To solve the equation \(5y^3 - 34y^2 - 7y = 0\), we first factor out the common term \(y\), giving us \(y(5y^2 - 34y - 7) = 0\). This implies that one solution is \(y = 0\). For the quadratic equation \(5y^2 - 34y - 7 = 0\), we can use the quadratic formula \(y = \frac{-b \pm \sqrt{b^2 - 4ac}}{2a}\) to find the other solutions, where \(a = 5\), \(b = -34\), and \(c = -7\).
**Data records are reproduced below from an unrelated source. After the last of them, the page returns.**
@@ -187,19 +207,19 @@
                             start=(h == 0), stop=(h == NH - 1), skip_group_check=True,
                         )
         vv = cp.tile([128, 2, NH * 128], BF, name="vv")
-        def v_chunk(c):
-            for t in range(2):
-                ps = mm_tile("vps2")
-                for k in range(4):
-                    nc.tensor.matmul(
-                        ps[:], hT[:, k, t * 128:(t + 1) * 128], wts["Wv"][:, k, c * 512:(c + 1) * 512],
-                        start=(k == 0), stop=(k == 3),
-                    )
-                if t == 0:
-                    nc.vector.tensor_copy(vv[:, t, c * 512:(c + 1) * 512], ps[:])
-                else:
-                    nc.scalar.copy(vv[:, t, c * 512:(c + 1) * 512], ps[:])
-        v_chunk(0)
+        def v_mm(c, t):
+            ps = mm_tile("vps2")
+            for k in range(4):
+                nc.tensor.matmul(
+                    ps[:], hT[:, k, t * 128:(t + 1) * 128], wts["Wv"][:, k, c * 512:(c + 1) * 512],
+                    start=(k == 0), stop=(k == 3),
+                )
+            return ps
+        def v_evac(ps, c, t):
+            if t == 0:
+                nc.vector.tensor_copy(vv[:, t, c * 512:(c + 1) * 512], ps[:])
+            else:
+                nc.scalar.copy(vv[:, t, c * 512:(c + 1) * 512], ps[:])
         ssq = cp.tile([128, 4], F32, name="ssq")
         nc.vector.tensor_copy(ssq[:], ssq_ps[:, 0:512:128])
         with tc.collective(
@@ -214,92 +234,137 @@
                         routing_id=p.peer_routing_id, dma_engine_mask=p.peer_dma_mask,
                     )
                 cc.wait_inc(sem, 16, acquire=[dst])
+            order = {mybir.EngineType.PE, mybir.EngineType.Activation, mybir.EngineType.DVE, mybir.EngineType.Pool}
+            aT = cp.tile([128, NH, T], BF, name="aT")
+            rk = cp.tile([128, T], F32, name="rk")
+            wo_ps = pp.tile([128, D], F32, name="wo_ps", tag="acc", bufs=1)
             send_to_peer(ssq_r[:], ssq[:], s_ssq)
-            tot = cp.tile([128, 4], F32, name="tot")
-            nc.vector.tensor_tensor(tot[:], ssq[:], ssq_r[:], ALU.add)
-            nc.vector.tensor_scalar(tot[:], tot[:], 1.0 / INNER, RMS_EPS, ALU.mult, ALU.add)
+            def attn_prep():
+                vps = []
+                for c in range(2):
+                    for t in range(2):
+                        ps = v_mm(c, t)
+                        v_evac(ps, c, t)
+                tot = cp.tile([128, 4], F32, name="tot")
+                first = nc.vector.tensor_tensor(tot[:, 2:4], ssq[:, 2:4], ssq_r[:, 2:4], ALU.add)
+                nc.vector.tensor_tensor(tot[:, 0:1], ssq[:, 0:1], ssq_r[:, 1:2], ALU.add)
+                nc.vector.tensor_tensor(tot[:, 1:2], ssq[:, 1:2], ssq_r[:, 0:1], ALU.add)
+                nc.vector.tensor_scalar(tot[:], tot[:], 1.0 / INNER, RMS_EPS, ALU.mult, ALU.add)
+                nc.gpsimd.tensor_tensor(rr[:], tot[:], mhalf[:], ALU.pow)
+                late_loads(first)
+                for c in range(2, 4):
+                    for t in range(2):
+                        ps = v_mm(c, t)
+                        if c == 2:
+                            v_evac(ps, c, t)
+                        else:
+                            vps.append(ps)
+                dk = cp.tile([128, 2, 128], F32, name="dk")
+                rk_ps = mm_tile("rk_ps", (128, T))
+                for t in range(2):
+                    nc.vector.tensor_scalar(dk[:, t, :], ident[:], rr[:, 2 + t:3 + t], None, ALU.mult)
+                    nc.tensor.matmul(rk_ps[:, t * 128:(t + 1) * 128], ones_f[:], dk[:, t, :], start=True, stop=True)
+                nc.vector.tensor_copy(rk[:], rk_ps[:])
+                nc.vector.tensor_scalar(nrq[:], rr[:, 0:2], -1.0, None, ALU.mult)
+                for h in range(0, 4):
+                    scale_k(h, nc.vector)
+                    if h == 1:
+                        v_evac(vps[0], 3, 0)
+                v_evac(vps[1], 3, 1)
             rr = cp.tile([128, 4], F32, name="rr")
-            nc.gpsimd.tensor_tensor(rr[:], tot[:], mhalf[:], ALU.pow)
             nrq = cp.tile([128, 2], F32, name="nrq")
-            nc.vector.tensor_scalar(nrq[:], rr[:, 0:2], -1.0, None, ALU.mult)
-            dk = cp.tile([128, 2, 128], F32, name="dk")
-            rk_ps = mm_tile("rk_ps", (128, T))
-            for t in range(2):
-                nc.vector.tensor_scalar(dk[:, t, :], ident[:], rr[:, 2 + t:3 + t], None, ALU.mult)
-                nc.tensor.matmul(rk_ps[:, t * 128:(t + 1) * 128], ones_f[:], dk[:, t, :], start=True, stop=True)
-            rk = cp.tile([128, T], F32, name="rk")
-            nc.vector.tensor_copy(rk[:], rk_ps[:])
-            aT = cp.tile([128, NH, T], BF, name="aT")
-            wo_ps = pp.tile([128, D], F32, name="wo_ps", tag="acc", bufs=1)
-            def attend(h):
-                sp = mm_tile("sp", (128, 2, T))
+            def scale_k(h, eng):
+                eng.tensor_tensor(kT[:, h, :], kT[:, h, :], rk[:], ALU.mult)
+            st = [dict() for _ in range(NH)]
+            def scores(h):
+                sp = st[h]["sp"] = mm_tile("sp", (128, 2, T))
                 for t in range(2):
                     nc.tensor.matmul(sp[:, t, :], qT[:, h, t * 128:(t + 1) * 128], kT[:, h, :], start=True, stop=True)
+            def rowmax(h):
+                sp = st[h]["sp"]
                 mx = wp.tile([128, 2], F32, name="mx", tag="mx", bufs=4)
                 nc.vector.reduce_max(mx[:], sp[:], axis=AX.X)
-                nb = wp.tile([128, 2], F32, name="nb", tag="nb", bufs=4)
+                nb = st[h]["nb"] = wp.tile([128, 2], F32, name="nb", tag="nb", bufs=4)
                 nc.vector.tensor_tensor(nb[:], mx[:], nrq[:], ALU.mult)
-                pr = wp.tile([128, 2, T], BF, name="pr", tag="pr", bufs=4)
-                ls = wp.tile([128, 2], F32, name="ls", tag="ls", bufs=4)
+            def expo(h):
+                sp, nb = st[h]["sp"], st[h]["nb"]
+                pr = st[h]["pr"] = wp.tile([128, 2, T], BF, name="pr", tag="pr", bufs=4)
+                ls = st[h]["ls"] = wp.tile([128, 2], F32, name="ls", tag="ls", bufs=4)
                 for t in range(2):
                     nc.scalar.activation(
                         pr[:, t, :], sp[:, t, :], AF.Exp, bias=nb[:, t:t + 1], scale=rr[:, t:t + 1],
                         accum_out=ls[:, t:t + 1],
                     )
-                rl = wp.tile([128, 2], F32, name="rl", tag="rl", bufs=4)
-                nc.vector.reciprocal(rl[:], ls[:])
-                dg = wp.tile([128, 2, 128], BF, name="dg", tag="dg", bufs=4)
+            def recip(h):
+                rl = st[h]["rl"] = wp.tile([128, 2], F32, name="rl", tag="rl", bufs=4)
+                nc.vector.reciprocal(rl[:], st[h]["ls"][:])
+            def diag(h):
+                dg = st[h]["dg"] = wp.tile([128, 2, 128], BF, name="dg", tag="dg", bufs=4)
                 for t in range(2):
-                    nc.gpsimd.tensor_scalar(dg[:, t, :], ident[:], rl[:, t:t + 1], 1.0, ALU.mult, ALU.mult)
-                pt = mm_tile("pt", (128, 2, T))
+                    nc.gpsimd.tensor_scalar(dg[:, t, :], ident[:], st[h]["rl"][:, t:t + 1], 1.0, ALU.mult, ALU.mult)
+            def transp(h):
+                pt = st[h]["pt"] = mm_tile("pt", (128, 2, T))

We start with the equation
\[
5y^3 - 34y^2 - 7y = 0.
\]
Factoring out the common term \(y\), we have
\[
y(5y^2 - 34y - 7) = 0.
\]
This gives us one solution:
\[
y = 0.
\]
Next, we need to solve the quadratic equation
\[
5y^2 - 34y - 7 = 0.
\]
Using the quadratic formula
\[
y = \frac{-b \pm \sqrt{b^2 - 4ac}}{2a},
\]
where \(a = 5\), \(b = -34\), and \(c = -7\), we first calculate the discriminant:
\[
b^2 - 4ac = (-34)^2 - 4 \cdot 5 \cdot (-7) = 1156 + 140 = 1296.
\]
Taking the square root of the discriminant, we find
\[
\sqrt{1296} = 36.
\]
Now we can find the two solutions:
\[
y_1 = \frac{34 + 36}{10} = \frac{70}{10} = 7,
\]
\[
y_2 = \frac{34 - 36}{10} = \frac{-2}{10} = -0.2.
\]
The complete set of solutions to the original equation is:
\[
y = 0, \quad y = 7, \quad y = -0.2.
\]
The solutions are
\[
\boxed{0, 7, -0.2}.
\]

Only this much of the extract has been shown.